== WORK INSTRUCTIONS ==
Return only the number of lines in the material below holding the string "trace".
══════════
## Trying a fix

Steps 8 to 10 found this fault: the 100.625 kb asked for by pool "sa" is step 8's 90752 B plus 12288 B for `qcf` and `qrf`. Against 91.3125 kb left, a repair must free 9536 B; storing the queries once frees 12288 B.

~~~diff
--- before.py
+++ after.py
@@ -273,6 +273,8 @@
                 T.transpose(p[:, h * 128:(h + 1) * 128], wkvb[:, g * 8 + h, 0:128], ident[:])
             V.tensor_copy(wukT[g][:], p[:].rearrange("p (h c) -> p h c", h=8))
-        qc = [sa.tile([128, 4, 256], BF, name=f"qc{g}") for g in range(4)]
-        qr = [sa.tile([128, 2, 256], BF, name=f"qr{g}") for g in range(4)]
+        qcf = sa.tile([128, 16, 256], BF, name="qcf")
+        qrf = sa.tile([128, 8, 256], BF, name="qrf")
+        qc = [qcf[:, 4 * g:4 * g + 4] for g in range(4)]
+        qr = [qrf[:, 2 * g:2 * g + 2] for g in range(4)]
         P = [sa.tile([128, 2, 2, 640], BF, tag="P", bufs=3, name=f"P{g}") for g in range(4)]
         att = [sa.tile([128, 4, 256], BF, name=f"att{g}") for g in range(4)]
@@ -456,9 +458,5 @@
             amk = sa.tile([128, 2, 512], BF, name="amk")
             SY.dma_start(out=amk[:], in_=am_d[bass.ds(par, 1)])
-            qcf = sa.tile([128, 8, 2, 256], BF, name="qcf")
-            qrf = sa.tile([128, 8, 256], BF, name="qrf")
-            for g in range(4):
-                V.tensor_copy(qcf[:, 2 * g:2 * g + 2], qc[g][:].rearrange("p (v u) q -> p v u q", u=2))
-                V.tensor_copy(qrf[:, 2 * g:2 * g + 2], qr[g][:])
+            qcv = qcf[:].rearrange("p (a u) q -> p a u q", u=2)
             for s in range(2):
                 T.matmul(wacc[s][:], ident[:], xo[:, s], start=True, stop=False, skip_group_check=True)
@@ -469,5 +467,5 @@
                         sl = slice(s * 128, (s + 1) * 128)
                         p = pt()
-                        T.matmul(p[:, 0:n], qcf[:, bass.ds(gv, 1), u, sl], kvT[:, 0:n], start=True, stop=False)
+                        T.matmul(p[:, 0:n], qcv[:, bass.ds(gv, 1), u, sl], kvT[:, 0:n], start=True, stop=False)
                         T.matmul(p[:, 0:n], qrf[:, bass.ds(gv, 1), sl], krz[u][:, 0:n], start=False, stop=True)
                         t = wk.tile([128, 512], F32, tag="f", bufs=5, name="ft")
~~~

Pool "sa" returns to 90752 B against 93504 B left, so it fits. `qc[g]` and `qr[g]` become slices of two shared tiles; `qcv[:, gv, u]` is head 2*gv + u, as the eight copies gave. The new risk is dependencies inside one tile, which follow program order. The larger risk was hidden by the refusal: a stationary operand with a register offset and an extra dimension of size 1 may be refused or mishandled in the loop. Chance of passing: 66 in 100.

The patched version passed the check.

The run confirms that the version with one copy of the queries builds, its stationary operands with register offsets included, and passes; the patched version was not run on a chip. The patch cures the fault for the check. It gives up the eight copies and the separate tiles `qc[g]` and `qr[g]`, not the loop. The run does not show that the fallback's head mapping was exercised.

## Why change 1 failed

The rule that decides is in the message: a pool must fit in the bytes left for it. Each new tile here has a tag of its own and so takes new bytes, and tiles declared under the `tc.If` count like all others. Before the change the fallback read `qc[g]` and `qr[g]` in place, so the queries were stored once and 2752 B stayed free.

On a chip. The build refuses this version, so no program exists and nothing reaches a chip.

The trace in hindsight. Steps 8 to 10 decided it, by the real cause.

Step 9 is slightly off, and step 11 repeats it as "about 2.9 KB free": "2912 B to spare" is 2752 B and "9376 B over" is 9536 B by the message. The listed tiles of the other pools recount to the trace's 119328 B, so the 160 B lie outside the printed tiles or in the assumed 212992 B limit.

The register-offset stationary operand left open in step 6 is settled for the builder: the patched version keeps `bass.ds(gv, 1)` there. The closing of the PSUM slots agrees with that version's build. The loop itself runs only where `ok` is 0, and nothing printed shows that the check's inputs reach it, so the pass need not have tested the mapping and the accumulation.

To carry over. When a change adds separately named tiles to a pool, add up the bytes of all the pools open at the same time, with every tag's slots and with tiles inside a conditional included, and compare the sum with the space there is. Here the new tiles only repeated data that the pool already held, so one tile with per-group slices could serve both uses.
══════════
== RESULT ==
2